:: WHAT YOU NEED TO DO ::
Which lines in the records below mention the word "sqrt"? Copy each one out.

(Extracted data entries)
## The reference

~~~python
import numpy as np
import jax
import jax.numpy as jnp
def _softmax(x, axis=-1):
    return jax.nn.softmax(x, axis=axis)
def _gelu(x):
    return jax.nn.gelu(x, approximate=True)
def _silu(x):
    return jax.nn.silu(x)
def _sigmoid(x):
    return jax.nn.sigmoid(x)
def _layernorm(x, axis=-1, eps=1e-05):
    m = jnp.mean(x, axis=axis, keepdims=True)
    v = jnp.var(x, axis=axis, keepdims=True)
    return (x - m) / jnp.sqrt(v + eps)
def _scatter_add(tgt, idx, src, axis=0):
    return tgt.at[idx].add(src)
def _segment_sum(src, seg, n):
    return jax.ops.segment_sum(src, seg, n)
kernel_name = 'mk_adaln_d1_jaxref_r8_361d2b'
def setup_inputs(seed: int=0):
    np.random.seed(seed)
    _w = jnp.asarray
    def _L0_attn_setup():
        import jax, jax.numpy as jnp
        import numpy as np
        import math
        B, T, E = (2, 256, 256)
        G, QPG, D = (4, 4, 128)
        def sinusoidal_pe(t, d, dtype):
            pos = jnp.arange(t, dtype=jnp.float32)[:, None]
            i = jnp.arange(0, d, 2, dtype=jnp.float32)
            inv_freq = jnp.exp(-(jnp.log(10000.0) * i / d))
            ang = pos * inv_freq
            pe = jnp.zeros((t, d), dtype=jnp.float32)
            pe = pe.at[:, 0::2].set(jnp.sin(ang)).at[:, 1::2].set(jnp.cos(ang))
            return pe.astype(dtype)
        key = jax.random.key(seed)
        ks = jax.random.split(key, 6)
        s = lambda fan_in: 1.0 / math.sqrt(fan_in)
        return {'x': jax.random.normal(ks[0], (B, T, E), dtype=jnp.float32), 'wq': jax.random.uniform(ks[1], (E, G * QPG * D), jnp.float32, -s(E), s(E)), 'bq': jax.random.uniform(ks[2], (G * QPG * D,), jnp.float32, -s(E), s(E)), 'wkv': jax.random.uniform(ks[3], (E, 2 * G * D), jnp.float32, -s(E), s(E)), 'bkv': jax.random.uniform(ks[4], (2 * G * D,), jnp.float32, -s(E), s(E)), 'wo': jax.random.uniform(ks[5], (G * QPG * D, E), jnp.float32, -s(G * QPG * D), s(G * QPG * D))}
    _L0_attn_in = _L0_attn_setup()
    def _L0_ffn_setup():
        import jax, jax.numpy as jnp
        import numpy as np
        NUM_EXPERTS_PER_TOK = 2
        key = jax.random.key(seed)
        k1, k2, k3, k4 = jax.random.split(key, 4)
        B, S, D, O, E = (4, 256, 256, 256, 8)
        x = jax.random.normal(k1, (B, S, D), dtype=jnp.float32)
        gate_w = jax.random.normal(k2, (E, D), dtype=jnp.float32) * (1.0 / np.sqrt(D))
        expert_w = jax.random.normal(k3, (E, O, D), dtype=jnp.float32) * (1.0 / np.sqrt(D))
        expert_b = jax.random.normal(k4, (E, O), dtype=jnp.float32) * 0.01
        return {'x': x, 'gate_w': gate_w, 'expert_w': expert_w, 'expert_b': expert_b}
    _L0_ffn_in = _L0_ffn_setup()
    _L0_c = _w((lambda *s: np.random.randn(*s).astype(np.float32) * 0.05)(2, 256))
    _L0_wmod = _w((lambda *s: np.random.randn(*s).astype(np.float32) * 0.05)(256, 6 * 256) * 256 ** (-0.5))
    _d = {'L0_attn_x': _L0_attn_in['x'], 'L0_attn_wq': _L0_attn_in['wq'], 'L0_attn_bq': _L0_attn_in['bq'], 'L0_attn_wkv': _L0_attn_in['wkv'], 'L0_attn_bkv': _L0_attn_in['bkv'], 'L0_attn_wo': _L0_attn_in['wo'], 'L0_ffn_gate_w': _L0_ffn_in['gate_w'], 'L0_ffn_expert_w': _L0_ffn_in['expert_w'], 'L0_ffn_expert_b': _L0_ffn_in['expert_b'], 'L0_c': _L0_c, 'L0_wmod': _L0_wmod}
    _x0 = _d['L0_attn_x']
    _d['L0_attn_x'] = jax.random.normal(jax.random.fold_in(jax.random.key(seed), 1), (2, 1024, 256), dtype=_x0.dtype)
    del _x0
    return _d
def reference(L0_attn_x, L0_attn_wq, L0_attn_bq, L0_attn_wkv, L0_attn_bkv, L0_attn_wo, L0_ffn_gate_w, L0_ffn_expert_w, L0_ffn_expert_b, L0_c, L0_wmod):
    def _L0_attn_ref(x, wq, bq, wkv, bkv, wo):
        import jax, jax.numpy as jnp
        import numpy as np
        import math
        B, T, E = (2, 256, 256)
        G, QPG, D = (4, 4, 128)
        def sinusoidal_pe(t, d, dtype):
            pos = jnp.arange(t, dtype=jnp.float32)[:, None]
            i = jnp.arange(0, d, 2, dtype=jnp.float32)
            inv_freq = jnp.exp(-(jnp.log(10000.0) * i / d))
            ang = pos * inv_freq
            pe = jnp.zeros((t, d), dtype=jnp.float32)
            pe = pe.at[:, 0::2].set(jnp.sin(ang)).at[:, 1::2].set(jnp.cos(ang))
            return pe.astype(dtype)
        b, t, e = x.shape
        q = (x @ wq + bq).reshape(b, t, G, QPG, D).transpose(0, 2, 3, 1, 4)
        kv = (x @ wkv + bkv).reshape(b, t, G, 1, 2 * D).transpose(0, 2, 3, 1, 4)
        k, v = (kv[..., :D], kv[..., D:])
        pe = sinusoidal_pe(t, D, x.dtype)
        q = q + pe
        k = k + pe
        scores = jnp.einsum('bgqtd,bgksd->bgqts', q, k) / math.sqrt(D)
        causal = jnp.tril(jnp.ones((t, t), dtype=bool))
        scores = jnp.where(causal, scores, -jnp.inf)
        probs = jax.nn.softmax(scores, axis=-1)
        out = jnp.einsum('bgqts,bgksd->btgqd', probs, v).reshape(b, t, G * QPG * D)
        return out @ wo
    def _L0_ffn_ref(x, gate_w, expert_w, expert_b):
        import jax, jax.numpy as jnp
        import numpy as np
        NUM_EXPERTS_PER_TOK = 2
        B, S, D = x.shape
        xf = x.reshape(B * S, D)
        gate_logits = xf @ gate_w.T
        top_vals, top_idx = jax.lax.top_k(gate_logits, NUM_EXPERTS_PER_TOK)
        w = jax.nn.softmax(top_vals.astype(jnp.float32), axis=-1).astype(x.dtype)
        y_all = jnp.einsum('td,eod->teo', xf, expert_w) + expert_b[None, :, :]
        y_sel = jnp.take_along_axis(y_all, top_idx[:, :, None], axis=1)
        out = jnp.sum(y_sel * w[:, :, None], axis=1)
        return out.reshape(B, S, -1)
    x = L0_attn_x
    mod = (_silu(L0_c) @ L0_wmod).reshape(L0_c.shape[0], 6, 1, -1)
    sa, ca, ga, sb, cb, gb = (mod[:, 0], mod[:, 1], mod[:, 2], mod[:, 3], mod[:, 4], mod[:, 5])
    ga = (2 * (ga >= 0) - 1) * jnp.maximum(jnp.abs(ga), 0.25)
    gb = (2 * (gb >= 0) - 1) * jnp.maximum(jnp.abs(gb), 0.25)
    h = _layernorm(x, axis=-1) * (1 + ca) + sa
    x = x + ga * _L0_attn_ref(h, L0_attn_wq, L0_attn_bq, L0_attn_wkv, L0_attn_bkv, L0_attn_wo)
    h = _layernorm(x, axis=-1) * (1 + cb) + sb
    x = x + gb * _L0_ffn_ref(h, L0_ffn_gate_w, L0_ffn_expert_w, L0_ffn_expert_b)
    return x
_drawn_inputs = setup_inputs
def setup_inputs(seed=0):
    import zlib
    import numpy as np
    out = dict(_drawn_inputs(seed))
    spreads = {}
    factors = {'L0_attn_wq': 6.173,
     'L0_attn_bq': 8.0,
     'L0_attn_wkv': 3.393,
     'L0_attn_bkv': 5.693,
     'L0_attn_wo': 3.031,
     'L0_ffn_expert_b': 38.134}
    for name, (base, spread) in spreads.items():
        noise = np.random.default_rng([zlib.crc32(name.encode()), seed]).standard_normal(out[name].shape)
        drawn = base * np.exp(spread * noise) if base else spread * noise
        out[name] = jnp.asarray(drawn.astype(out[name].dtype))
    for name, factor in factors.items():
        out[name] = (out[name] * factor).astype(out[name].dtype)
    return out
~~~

:: TASK RESULT ::
    return (x - m) / jnp.sqrt(v + eps)
        s = lambda fan_in: 1.0 / math.sqrt(fan_in)
        gate_w = jax.random.normal(k2, (E, D), dtype=jnp.float32) * (1.0 / np.sqrt(D))
        expert_w = jax.random.normal(k3, (E, O, D), dtype=jnp.float32) * (1.0 / np.sqrt(D))
        scores = jnp.einsum('bgqtd,bgksd->bgqts', q, k) / math.sqrt(D)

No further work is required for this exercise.